At the core of this system are steps. A step could be a question in a survey or a signup screen in a checkout flow. Steps can contain elements—like text, multiple choice inputs, or NPS questions. If it’s a custom step, like signup or checkout, it can be left as a blank canvas to be rendered in your app.
Steps connect through actions, conditional logic, or default connections. An action might be a button click. Logic could be based on user attributes or responses to previous elements.
Building the Flow
Using our checkout flow example, let’s add it to the Nodebase app as a visual workflow. Later Sign Up and Subscription Type are both decider nodes which run logic automatically when encountered in the flow to send users to the proper step. The rest are custom steps which we will need to connect to the UI in our app.

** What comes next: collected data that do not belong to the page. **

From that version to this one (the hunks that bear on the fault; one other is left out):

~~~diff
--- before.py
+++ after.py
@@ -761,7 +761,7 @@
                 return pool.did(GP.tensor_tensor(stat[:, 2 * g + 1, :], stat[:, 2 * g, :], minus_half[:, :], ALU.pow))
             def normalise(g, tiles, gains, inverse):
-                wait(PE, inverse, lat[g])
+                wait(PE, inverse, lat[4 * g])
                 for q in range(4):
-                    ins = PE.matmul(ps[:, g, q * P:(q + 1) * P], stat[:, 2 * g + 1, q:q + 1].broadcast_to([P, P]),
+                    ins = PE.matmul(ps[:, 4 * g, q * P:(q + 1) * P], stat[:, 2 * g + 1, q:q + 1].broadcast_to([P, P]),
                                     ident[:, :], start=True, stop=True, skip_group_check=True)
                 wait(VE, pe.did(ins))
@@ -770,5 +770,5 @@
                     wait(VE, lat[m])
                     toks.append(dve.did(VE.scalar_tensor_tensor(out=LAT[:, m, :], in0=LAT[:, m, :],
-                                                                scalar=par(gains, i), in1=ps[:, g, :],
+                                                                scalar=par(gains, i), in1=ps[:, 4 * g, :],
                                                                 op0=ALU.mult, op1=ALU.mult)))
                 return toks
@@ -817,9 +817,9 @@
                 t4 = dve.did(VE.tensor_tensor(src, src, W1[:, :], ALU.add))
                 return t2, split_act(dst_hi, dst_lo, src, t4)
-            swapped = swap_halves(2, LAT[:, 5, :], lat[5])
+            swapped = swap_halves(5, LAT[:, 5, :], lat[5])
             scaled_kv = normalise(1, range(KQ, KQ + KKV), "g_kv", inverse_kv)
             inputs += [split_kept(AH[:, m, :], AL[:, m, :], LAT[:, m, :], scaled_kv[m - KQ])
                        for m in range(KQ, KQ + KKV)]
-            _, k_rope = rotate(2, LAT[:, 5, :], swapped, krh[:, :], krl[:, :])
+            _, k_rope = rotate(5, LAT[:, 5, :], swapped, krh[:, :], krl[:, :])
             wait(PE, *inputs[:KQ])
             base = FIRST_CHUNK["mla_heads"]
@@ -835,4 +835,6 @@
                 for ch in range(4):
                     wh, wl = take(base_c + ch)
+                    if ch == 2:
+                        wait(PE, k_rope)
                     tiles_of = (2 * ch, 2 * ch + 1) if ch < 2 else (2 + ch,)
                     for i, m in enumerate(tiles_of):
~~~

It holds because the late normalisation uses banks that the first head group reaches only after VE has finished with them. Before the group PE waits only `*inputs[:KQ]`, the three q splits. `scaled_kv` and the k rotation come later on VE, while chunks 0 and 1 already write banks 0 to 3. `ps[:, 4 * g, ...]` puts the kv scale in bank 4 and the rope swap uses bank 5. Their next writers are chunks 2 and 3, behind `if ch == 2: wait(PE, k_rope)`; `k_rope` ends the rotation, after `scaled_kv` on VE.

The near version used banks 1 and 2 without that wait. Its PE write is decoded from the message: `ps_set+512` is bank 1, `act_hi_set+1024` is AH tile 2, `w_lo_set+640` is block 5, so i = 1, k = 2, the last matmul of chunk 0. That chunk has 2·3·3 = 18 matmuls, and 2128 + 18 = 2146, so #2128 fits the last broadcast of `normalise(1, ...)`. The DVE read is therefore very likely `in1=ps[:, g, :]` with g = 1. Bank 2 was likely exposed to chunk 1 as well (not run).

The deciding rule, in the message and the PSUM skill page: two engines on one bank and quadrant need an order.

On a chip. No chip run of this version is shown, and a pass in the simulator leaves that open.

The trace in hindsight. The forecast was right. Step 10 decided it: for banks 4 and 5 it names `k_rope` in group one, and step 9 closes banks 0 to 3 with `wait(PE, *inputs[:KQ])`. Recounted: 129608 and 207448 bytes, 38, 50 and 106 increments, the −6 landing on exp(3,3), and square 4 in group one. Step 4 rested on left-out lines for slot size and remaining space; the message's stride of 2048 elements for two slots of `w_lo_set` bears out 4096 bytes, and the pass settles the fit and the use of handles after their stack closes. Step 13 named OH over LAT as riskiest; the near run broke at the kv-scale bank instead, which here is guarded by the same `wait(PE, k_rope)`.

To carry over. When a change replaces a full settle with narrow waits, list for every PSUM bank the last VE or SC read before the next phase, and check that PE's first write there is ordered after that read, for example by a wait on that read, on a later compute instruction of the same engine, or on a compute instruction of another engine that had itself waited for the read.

It’s a simple example and you may be thinking Nodebase might not be needed but remember that flows grow in complexity over time. What if there were a few more A/B tests, steps, or feature flips present? It gets complicated quickly.
SDK Implementation
After the flow has been designed in the whiteboarding app you can add it to your codebase with the SDKs. The CLI tool can even generate TypeScript types based on your flow, so you know exactly which steps and elements to expect. Then, you wire up the UI using a renderer which will tell the framework what to render for each step or element.
const renderer = {
steps: {
signUp: SignUp,
checkout: Checkout,
onboardingBasic: OnboardingBasic,
onboardingPremium: OnboardingPremium,
},
// We aren't using elements in this flow but if we added
// a survey to our onboarding steps it might look like this
elements: {
text: Text,
multi: MultipleChoice,
}
}
<Flow
slug='checkout-flow'
renderer={renderer}
attributes={{
// attributes can be used in step logic
laterSignUp: experiments.check('later-sign-up'),
}}
/>
Each step is a component that receives a flow object from the SDK, allowing you to control progression and set attributes dynamically:
const SignUp = ({ flow }) => {
const handleSubmit = () => {
// Signup logic
if (res.success) {
flow.getNext()
}
}
}
const Checkout = ({ flow }) => {
const handleCheckout = () => {
if (res.success) {
flow.setAttribute('subscriptionType', res.subscriptionType)
flow.getNext()
}
}
}
Deterministic by Design
The entire flow—including logic—is delivered as JSON and can be fully interpreted client-side. That means you can cache it, run it offline, or even serve it as static content. If you want analytics, experiments, or internal integrations, those can hook in separately.
Who is Nodebase For?
Nodebase is for teams who want to build rich, multi-step user journeys with full control over their UI and internal tools. Most marketing platforms fall apart when you need custom logic or access to internal data. Flow is different.
It’s not just for surveys. It’s for onboarding, cancellations, feature gating, and anything else that can be modeled as a flow. It’s the kind of framework I kept wishing existed—and after 10 years of thinking about it, I’ve finally started building it.